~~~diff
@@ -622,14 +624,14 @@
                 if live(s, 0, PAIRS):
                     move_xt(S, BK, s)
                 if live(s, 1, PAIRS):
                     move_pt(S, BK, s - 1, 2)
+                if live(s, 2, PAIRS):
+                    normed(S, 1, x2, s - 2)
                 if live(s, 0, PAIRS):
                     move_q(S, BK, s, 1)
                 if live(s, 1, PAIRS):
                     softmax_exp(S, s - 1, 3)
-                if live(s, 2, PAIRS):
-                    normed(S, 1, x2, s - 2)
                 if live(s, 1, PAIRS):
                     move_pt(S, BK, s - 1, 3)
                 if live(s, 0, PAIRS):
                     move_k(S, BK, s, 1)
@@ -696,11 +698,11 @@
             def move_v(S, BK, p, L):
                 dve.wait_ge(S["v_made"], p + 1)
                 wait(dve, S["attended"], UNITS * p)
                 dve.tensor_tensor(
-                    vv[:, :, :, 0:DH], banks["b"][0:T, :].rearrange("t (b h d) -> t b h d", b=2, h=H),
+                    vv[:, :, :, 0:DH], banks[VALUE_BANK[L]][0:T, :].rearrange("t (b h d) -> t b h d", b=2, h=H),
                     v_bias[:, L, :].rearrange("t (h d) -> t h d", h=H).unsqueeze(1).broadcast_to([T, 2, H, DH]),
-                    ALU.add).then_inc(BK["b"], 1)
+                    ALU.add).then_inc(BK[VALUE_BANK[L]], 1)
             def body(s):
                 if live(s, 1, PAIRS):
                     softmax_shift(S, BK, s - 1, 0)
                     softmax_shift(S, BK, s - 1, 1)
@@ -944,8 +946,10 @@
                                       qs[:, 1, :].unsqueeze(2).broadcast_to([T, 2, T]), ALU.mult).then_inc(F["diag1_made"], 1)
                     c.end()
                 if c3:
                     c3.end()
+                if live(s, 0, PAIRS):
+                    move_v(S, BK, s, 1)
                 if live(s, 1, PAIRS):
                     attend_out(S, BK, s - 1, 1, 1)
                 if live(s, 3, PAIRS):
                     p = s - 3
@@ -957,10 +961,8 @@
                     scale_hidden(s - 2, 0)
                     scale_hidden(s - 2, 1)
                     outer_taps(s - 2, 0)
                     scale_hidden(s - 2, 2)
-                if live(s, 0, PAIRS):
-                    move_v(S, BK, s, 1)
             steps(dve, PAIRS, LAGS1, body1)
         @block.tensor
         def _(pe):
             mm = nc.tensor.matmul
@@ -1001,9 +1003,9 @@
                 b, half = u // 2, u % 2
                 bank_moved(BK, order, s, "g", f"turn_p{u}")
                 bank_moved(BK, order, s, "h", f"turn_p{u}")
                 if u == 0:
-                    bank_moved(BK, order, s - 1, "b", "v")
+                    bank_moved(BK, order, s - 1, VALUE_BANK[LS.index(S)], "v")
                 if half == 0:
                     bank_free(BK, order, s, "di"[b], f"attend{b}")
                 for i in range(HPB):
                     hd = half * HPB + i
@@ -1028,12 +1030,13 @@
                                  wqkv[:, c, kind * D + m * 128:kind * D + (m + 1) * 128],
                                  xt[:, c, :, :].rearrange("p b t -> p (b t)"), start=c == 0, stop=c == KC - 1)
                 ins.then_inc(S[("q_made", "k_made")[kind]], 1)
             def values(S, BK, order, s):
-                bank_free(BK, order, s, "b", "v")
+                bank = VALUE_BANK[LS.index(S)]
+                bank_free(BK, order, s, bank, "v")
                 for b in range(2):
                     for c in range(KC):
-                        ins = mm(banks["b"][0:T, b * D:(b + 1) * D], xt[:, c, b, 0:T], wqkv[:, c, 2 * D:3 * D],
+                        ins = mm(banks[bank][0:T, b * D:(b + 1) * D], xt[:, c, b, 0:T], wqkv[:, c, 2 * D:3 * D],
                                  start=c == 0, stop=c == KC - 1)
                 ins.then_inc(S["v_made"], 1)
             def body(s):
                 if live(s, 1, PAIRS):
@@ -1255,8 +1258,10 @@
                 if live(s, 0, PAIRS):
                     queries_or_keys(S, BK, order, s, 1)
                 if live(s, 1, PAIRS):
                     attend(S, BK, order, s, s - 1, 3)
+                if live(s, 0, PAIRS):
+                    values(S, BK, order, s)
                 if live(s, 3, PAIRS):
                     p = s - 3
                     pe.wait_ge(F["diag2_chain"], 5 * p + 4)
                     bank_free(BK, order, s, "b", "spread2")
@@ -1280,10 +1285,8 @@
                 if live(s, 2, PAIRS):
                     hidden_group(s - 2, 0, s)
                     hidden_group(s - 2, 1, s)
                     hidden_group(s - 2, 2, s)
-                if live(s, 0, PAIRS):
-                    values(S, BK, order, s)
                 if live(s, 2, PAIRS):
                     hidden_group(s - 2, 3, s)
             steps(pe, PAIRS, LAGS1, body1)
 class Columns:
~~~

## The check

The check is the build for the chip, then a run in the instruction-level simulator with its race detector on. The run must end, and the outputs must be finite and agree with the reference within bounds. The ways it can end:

*-*-*

§ Problem statement: Please repeat every record above word for word.

§ Solution for this exercise:
~~~diff
@@ -622,14 +624,14 @@
                 if live(s, 0, PAIRS):
                     move_xt(S, BK, s)
                 if live(s, 1, PAIRS):
                     move_pt(S, BK, s - 1, 2)
+                if live(s, 2, PAIRS):
+                    normed(S, 1, x2, s - 2)
                 if live(s, 0, PAIRS):
                     move_q(S, BK, s, 1)
                 if live(s, 1, PAIRS):
                     softmax_exp(S, s - 1, 3)
-                if live(s, 2, PAIRS):
-                    normed(S, 1, x2, s - 2)
                 if live(s, 1, PAIRS):
                     move_pt(S, BK, s - 1, 3)
                 if live(s, 0, PAIRS):
                     move_k(S, BK, s, 1)
@@ -696,11 +698,11 @@
             def move_v(S, BK, p, L):
                 dve.wait_ge(S["v_made"], p + 1)
                 wait(dve, S["attended"], UNITS * p)
                 dve.tensor_tensor(
-                    vv[:, :, :, 0:DH], banks["b"][0:T, :].rearrange("t (b h d) -> t b h d", b=2, h=H),
+                    vv[:, :, :, 0:DH], banks[VALUE_BANK[L]][0:T, :].rearrange("t (b h d) -> t b h d", b=2, h=H),
                     v_bias[:, L, :].rearrange("t (h d) -> t h d", h=H).unsqueeze(1).broadcast_to([T, 2, H, DH]),
-                    ALU.add).then_inc(BK["b"], 1)
+                    ALU.add).then_inc(BK[VALUE_BANK[L]], 1)
             def body(s):
                 if live(s, 1, PAIRS):
                     softmax_shift(S, BK, s - 1, 0)
                     softmax_shift(S, BK, s - 1, 1)
@@ -944,8 +946,10 @@
                                       qs[:, 1, :].unsqueeze(2).broadcast_to([T, 2, T]), ALU.mult).then_inc(F["diag1_made"], 1)
                     c.end()
                 if c3:
                     c3.end()
+                if live(s, 0, PAIRS):
+                    move_v(S, BK, s, 1)
                 if live(s, 1, PAIRS):
                     attend_out(S, BK, s - 1, 1, 1)
                 if live(s, 3, PAIRS):
                     p = s - 3
@@ -957,10 +961,8 @@
                     scale_hidden(s - 2, 0)
                     scale_hidden(s - 2, 1)
                     outer_taps(s - 2, 0)
                     scale_hidden(s - 2, 2)
-                if live(s, 0, PAIRS):
-                    move_v(S, BK, s, 1)
             steps(dve, PAIRS, LAGS1, body1)
         @block.tensor
         def _(pe):
             mm = nc.tensor.matmul
@@ -1001,9 +1003,9 @@
                 b, half = u // 2, u % 2
                 bank_moved(BK, order, s, "g", f"turn_p{u}")
                 bank_moved(BK, order, s, "h", f"turn_p{u}")
                 if u == 0:
-                    bank_moved(BK, order, s - 1, "b", "v")
+                    bank_moved(BK, order, s - 1, VALUE_BANK[LS.index(S)], "v")
                 if half == 0:
                     bank_free(BK, order, s, "di"[b], f"attend{b}")
                 for i in range(HPB):
                     hd = half * HPB + i
@@ -1028,12 +1030,13 @@
                                  wqkv[:, c, kind * D + m * 128:kind * D + (m + 1) * 128],
                                  xt[:, c, :, :].rearrange("p b t -> p (b t)"), start=c == 0, stop=c == KC - 1)
                 ins.then_inc(S[("q_made", "k_made")[kind]], 1)
             def values(S, BK, order, s):
-                bank_free(BK, order, s, "b", "v")
+                bank = VALUE_BANK[LS.index(S)]
+                bank_free(BK, order, s, bank, "v")
                 for b in range(2):
                     for c in range(KC):
-                        ins = mm(banks["b"][0:T, b * D:(b + 1) * D], xt[:, c, b, 0:T], wqkv[:, c, 2 * D:3 * D],
+                        ins = mm(banks[bank][0:T, b * D:(b + 1) * D], xt[:, c, b, 0:T], wqkv[:, c, 2 * D:3 * D],
                                  start=c == 0, stop=c == KC - 1)
                 ins.then_inc(S["v_made"], 1)
             def body(s):
                 if live(s, 1, PAIRS):
@@ -1255,8 +1258,10 @@
                 if live(s, 0, PAIRS):
                     queries_or_keys(S, BK, order, s, 1)
                 if live(s, 1, PAIRS):
                     attend(S, BK, order, s, s - 1, 3)
+                if live(s, 0, PAIRS):
+                    values(S, BK, order, s)
                 if live(s, 3, PAIRS):
                     p = s - 3
                     pe.wait_ge(F["diag2_chain"], 5 * p + 4)
                     bank_free(BK, order, s, "b", "spread2")
@@ -1280,10 +1285,8 @@
                 if live(s, 2, PAIRS):
                     hidden_group(s - 2, 0, s)
                     hidden_group(s - 2, 1, s)
                     hidden_group(s - 2, 2, s)
-                if live(s, 0, PAIRS):
-                    values(S, BK, order, s)
                 if live(s, 2, PAIRS):
                     hidden_group(s - 2, 3, s)
             steps(pe, PAIRS, LAGS1, body1)
 class Columns:
~~~

## The check

The check is the build for the chip, then a run in the instruction-level simulator with its race detector on. The run must end, and the outputs must be finite and agree with the reference within bounds. The ways it can end:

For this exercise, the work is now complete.